* TASK DETAILS *
Pull out every line below containing the word "allows".

* THE DATA *
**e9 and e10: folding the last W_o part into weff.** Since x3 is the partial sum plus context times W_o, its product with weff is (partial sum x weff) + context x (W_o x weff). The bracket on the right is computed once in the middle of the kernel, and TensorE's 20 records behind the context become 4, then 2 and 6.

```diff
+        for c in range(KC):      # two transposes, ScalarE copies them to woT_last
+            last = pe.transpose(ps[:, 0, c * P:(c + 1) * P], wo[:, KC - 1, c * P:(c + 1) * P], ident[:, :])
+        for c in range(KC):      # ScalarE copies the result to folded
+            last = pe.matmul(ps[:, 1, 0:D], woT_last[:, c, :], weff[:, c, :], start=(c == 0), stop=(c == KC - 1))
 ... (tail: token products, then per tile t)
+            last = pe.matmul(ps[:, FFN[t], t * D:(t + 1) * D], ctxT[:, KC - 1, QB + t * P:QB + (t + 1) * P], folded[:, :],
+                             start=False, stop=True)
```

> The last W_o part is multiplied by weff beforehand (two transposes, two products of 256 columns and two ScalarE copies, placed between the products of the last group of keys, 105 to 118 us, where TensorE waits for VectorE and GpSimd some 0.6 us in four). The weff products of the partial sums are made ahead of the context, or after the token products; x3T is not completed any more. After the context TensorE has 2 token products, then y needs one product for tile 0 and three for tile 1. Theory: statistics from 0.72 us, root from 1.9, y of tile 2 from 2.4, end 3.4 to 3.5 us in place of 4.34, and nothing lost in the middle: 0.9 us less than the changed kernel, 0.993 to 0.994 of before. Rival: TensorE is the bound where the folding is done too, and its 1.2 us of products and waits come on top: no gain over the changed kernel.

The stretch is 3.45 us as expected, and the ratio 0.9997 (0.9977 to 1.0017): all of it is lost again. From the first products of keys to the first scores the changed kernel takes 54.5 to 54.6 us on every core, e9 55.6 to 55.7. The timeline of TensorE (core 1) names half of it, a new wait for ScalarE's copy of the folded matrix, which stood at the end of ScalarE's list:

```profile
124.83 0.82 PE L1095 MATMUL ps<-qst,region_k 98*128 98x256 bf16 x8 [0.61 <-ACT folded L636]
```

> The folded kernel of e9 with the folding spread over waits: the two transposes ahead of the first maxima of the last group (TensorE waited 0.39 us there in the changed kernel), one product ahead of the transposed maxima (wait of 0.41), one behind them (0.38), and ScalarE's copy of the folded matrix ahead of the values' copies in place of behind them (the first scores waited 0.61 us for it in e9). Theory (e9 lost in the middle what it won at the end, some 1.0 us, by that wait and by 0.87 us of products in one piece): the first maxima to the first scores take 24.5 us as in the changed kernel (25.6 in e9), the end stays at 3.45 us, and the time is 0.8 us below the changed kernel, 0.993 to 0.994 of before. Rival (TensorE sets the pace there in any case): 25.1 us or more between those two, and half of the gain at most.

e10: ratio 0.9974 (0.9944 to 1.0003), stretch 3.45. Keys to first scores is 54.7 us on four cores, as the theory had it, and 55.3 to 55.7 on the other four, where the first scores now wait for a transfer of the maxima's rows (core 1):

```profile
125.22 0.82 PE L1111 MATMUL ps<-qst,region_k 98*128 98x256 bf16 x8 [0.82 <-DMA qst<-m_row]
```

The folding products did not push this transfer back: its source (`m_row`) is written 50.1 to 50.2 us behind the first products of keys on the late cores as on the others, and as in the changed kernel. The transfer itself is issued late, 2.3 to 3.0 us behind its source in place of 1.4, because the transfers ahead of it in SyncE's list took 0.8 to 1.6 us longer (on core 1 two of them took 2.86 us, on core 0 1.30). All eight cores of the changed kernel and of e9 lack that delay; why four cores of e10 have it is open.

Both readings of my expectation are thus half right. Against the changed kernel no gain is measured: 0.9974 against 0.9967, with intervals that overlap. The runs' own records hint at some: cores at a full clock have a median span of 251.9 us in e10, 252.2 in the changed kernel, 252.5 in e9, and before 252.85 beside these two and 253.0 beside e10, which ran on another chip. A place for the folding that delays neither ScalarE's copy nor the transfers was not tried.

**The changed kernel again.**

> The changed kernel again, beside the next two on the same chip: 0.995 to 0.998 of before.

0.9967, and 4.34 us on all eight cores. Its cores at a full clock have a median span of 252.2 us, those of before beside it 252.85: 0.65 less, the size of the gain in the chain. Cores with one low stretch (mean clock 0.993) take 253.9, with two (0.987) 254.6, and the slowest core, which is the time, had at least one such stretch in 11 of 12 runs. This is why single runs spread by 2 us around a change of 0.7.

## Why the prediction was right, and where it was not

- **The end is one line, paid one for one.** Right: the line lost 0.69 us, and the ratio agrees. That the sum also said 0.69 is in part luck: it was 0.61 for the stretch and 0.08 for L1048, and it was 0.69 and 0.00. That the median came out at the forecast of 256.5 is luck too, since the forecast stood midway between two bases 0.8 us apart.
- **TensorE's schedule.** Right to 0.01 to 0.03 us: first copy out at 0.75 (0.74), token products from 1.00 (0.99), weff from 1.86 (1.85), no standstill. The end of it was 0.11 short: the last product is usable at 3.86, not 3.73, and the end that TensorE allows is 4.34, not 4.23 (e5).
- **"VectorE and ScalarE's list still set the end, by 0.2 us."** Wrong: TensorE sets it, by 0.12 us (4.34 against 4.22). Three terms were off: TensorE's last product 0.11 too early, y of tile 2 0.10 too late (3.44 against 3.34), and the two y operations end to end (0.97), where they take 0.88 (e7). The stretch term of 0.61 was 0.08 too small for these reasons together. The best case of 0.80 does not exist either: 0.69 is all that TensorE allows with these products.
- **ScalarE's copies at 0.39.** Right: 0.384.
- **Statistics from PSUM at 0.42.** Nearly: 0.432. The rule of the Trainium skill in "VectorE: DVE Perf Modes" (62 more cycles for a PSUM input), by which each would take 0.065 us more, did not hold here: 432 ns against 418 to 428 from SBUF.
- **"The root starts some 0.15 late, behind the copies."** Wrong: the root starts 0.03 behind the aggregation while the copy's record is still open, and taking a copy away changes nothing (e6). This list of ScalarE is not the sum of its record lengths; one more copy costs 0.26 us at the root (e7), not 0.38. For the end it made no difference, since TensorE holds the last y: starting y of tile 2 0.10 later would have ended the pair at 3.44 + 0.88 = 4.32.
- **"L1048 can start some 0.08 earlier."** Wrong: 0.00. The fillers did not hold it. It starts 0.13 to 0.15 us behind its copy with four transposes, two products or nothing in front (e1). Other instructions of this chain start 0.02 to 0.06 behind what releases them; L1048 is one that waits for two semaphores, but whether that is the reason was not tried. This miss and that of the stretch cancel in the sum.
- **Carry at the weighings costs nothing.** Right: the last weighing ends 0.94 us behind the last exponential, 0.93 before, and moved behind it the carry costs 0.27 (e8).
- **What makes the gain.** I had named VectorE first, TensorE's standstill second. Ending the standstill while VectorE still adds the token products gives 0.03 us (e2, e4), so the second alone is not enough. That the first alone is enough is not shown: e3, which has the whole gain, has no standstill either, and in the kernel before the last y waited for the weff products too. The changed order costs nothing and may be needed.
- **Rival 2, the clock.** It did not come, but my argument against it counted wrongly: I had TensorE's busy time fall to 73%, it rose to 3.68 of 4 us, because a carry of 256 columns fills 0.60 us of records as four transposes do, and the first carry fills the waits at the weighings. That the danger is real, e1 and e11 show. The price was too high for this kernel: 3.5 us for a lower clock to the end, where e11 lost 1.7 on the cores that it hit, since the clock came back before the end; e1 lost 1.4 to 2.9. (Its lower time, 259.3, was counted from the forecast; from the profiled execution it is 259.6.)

==

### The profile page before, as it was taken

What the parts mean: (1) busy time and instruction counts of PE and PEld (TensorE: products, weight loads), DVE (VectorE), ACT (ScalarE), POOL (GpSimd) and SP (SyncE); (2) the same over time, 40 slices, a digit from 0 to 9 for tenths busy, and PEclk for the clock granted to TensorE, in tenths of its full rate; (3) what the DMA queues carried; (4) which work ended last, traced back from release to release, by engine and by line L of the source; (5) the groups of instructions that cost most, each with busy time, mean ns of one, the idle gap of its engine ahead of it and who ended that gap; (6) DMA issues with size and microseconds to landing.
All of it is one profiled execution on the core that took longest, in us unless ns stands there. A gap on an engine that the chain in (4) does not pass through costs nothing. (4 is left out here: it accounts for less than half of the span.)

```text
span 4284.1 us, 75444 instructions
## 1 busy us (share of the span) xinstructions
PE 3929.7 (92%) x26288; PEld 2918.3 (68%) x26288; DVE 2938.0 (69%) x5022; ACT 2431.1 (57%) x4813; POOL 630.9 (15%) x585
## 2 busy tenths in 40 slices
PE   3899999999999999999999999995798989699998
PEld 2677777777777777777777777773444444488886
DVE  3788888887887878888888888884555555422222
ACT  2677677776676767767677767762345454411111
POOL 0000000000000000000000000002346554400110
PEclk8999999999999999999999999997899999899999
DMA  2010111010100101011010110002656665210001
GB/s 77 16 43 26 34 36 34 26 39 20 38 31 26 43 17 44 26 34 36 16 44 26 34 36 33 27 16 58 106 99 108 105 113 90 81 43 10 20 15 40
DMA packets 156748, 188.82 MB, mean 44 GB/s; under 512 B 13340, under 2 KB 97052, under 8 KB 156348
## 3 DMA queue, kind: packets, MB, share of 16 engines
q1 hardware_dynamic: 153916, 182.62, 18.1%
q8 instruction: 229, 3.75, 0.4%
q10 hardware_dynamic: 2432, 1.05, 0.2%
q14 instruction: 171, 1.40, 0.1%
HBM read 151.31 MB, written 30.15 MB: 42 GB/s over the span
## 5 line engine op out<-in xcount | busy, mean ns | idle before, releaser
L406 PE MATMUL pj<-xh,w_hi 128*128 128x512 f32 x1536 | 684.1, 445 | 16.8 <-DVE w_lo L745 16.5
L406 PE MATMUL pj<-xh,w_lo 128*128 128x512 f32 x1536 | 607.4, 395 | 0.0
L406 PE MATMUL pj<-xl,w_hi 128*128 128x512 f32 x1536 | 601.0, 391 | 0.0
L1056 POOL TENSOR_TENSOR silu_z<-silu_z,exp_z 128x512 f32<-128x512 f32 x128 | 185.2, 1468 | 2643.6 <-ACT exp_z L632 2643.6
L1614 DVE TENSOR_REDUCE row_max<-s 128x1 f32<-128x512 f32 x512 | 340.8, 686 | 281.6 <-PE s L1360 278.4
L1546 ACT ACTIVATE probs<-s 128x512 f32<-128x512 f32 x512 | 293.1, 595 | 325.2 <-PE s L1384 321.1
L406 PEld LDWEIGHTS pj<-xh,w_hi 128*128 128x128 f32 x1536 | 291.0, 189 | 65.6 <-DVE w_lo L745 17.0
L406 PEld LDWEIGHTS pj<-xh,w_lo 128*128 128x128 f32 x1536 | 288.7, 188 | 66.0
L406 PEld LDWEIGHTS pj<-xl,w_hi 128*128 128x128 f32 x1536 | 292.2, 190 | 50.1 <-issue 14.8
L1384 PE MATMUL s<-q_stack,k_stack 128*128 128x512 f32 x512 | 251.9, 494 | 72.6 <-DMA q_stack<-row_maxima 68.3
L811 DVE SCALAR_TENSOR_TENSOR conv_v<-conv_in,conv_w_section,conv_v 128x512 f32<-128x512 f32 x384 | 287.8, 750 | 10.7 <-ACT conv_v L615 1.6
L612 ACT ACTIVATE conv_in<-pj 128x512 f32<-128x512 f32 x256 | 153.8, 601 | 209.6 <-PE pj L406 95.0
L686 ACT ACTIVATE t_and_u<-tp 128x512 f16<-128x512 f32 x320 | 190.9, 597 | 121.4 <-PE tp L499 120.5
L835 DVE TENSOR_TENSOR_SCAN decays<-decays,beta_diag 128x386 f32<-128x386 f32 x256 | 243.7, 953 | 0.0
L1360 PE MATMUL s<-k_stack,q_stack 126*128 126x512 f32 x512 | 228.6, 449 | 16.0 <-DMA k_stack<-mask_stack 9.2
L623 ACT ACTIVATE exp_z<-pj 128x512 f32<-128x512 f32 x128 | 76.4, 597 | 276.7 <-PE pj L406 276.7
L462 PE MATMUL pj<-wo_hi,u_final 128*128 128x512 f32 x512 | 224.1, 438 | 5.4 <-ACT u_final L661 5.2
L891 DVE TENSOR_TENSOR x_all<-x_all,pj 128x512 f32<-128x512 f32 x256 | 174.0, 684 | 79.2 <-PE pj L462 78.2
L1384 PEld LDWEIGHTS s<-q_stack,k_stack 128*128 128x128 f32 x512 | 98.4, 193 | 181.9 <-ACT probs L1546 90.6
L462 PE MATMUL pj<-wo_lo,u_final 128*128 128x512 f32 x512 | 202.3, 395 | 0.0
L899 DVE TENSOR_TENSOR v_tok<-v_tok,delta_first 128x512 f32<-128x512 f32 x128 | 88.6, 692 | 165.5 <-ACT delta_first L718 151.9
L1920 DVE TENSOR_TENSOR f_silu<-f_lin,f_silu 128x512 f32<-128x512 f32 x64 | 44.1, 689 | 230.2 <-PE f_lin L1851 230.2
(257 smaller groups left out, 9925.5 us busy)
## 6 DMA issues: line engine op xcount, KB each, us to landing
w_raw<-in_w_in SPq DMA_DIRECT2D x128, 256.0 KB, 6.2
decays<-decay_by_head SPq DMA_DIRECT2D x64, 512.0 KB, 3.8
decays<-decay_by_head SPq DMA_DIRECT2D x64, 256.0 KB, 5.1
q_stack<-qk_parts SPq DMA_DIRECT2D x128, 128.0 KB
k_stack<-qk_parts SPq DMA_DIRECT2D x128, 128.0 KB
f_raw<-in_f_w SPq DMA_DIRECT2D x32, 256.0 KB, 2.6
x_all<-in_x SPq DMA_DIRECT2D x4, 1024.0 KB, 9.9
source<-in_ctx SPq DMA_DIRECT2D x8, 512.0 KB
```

* ANSWER FOR THE TASK *
- **TensorE's schedule.** Right to 0.01 to 0.03 us: first copy out at 0.75 (0.74), token products from 1.00 (0.99), weff from 1.86 (1.85), no standstill. The end of it was 0.11 short: the last product is usable at 3.86, not 3.73, and the end that TensorE allows is 4.34, not 4.23 (e5).
- **"VectorE and ScalarE's list still set the end, by 0.2 us."** Wrong: TensorE sets it, by 0.12 us (4.34 against 4.22). Three terms were off: TensorE's last product 0.11 too early, y of tile 2 0.10 too late (3.44 against 3.34), and the two y operations end to end (0.97), where they take 0.88 (e7). The stretch term of 0.61 was 0.08 too small for these reasons together. The best case of 0.80 does not exist either: 0.69 is all that TensorE allows with these products.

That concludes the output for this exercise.